Research has shown that smoking is often associated with different roles and meanings for smokers, including:

  • social roles—such as enjoyment of the company of friends, the drinking of coffee or alcohol, and promoting social confidence and feelings of independence (particularly for young women)
  • emotional roles—caring for the self, such as helping to deal with stress and anxiety, weight control and providing "companionship"
  • temporal roles—such as connecting the flow of events or time in the smoker's day, providing a break from work or activities and relieving boredom.

This may be why smoking is sometimes referred to as the most difficult drug to give up.

Withdrawal

If a person who is dependent on the nicotine in tobacco suddenly stops using it or reduces the amount they use, they will experience withdrawal symptoms because their body has to readjust to functioning without the drug.

Most of these symptoms will disappear within days or weeks of quitting smoking, but cravings may persist for years after stopping using tobacco.

Symptoms include:

  • cravings
  • irritability, agitation, depression and anxiety
  • insomnia and disturbed sleeping patterns
  • increased appetite and weight gain
  • restlessness and loss of concentration
  • headaches
  • coughing and sore throat
  • body aches and pains
  • stomach and bowel upsets.

Pregnancy and breastfeeding

Smoking tobacco can affect fertility in both males and females.

Nicotine, carbon monoxide and many other chemicals found in tobacco smoke are passed on to the baby through the placenta. These substances can reduce the amount of oxygen available in the mother's blood, which reduces the amount of oxygen available to the baby. This and the effects of the other chemicals found in tobacco smoke can affect the baby's growth and development, increasing the risk of low birth weight, premature birth and spontaneous abortions.

Babies whose parents smoke also have an increased risk of sudden infant death syndrome (SIDS). They are more likely to suffer from asthma and other respiratory infections than babies of non-smokers.
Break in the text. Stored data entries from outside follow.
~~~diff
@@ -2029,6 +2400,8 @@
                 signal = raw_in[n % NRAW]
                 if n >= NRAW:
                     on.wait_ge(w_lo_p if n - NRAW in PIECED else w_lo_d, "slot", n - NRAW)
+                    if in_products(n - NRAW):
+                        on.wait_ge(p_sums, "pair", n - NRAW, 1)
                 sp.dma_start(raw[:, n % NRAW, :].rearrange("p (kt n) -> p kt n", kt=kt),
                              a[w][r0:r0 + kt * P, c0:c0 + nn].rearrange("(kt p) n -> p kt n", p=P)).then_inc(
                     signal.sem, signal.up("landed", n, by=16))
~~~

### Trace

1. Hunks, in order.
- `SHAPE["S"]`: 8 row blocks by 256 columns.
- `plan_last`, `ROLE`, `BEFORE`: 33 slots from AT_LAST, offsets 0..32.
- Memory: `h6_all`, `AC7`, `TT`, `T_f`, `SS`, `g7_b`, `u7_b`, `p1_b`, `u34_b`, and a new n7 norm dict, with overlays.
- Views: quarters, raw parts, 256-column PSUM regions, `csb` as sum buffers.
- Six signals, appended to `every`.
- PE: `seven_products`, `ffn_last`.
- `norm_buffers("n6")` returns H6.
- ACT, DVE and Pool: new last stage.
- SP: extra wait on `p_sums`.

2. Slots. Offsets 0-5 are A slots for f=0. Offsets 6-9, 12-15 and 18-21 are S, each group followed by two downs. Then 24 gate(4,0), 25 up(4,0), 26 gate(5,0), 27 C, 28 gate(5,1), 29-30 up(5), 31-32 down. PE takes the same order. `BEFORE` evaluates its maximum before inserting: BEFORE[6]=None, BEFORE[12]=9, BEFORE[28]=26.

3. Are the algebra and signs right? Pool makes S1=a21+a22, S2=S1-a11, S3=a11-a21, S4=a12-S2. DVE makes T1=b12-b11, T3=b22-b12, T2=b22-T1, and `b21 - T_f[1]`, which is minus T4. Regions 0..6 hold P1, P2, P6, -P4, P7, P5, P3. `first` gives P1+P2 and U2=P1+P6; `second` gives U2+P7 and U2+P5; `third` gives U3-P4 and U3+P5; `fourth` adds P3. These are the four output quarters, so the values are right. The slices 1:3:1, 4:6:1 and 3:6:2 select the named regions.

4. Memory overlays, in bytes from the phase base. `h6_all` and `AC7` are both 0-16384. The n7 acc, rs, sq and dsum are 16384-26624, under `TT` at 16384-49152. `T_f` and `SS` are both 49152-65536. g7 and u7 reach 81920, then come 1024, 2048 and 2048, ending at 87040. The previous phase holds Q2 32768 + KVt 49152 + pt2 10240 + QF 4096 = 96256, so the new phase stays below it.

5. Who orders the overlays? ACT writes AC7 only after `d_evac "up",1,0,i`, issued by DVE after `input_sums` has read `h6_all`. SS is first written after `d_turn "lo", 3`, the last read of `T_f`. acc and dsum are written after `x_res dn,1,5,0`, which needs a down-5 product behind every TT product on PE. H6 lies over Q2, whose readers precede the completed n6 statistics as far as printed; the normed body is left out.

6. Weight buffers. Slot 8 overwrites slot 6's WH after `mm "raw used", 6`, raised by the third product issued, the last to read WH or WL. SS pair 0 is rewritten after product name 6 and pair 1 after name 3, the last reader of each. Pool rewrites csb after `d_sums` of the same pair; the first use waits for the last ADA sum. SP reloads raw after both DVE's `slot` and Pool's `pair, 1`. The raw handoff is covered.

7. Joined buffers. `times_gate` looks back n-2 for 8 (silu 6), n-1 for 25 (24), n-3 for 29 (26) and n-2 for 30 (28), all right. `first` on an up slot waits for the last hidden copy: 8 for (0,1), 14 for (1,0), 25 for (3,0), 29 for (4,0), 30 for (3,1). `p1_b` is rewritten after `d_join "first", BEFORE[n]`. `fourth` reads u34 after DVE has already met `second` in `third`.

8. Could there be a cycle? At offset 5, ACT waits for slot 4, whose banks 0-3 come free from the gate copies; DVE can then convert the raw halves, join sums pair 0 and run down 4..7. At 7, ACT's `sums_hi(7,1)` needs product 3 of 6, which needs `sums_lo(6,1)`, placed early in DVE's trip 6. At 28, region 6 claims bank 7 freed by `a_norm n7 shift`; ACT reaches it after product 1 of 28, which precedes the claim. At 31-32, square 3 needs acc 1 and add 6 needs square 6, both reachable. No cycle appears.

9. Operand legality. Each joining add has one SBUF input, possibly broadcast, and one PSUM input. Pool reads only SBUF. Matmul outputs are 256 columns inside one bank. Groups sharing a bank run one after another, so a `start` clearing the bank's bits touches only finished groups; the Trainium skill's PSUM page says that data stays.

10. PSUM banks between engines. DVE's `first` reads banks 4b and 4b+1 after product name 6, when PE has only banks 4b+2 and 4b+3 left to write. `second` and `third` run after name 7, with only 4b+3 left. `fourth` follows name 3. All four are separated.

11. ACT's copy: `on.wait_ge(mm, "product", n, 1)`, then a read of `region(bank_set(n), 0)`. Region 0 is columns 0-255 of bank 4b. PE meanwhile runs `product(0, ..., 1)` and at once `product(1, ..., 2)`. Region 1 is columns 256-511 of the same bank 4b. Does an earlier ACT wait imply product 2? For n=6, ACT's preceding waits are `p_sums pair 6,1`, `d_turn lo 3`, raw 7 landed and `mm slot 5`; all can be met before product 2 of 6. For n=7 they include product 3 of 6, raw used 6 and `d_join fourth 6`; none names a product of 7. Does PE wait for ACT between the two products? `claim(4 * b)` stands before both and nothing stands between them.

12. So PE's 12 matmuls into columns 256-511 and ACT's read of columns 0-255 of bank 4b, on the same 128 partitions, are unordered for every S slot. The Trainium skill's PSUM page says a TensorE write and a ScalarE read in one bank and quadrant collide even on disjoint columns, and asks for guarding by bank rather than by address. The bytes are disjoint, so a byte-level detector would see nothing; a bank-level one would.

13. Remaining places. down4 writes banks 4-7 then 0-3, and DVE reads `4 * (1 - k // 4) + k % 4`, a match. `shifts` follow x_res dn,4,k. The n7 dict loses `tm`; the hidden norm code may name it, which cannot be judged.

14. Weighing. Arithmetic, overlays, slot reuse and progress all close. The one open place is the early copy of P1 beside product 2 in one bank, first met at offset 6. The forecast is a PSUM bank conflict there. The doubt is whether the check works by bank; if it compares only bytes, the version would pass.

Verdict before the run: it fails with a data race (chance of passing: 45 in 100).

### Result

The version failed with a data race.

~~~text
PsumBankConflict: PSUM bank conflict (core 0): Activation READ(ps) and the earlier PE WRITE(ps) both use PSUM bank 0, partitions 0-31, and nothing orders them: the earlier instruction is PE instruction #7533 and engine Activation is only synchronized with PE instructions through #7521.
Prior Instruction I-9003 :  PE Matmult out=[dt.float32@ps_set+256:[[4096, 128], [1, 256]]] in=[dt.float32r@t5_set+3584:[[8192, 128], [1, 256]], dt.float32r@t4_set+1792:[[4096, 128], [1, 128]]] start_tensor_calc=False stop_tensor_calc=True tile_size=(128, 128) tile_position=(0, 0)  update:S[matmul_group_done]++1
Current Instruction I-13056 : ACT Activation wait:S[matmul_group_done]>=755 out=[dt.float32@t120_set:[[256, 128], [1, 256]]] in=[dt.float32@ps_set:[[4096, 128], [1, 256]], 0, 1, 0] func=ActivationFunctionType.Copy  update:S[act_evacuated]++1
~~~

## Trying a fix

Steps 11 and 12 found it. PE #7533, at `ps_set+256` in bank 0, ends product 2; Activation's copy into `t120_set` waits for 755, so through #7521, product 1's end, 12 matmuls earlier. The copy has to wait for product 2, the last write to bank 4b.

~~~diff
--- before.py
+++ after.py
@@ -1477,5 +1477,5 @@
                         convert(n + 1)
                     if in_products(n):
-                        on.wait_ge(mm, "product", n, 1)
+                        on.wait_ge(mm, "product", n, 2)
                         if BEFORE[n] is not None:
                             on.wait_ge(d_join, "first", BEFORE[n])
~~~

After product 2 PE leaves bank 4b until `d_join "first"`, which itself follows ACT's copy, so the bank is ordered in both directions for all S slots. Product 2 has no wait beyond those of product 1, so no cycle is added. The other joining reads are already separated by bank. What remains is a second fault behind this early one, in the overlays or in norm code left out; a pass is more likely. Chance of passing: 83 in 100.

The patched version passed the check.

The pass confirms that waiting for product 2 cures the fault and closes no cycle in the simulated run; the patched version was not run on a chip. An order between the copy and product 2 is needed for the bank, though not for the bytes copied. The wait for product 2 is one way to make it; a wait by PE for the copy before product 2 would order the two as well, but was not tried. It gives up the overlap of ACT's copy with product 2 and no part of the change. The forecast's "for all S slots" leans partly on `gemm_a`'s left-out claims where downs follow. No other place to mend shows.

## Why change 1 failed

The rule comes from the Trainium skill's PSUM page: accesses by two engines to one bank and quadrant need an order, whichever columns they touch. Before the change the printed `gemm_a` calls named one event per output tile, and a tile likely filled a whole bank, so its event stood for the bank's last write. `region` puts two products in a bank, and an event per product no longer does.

Nicotine and many of the other substances in tobacco smoke are passed through breast milk to the baby. These substances can reduce the supply of breast milk. Smoking just before breastfeeding may also delay the milk "let down" process.

Quitting tobacco

Quitting tobacco is more effective if tailored to suit a person's circumstances.

Methods include:

  • going "cold turkey"
  • nicotine replacement therapy (such as transdermal patches, gum, lozenges, inhalers, nasal sprays and sublingual tablets)
  • other pharmacotherapies such as bupropion (Zyban SR)
  • individual counselling or advice
  • support groups
  • alternative therapies, such as acupuncture and hypnosis.
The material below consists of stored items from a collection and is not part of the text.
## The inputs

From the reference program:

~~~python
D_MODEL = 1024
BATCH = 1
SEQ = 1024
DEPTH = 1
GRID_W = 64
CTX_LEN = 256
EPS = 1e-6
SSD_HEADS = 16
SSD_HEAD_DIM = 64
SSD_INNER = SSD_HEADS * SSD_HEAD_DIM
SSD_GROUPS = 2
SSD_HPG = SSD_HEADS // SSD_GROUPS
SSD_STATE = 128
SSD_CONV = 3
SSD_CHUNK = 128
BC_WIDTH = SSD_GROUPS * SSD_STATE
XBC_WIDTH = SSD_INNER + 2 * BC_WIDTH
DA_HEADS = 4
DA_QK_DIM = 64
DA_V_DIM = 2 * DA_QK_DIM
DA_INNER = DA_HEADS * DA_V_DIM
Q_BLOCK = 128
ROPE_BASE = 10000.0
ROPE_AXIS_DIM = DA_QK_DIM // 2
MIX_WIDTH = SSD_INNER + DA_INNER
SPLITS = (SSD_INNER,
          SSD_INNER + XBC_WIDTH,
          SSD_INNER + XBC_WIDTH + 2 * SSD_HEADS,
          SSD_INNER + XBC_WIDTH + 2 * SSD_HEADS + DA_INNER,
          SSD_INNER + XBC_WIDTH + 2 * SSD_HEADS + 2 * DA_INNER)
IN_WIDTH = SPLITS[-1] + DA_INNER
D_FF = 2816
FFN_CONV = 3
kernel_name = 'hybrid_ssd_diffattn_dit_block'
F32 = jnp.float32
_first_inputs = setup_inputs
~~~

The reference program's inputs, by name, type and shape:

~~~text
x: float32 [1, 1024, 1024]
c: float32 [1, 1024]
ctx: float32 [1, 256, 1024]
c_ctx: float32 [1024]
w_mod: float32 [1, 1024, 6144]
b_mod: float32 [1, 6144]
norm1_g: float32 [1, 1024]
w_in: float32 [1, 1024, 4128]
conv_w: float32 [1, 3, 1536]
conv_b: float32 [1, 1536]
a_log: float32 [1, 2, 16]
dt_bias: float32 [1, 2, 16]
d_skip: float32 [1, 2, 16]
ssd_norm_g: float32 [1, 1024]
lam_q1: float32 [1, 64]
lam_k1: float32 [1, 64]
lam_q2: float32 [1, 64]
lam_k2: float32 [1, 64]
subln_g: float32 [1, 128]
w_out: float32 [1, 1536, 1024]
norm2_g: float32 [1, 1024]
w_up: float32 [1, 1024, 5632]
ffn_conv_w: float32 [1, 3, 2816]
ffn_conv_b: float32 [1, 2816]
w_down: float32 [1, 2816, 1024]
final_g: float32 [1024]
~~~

Although most people who try to quit smoking do so without assistance, research generally shows that quitting rates improve with assistance. A combination of methods tends to improve a person's chances of quitting; for example, combining nicotine replacement therapy and behavioural assistance.

For more information and support in quitting tobacco, contact Quit on tel. 13 7848 or see your doctor or other health professional.

Benefits of quitting

After a person stops smoking:

  • Almost all the nicotine is out of their system after 12 hours.
  • The level of carbon monoxide in their blood is reduced and they will have more oxygen in their bloodstream after 24 hours.
  • Most of the nicotine by-products are out of their system after five days.
  • Their sense of taste and smell will have improved after a couple of days.
  • Their blood pressure returns to its normal level within a month.
  • Their immune system starts to show signs of returning to normal within a month.
  • Blood flow to their hands and feet has improved within three months.
  • After a year, the increased risk of dying from heart disease is half that of a person who has continued to smoke tobacco.

Remember, there is no safe level of tobacco smoking.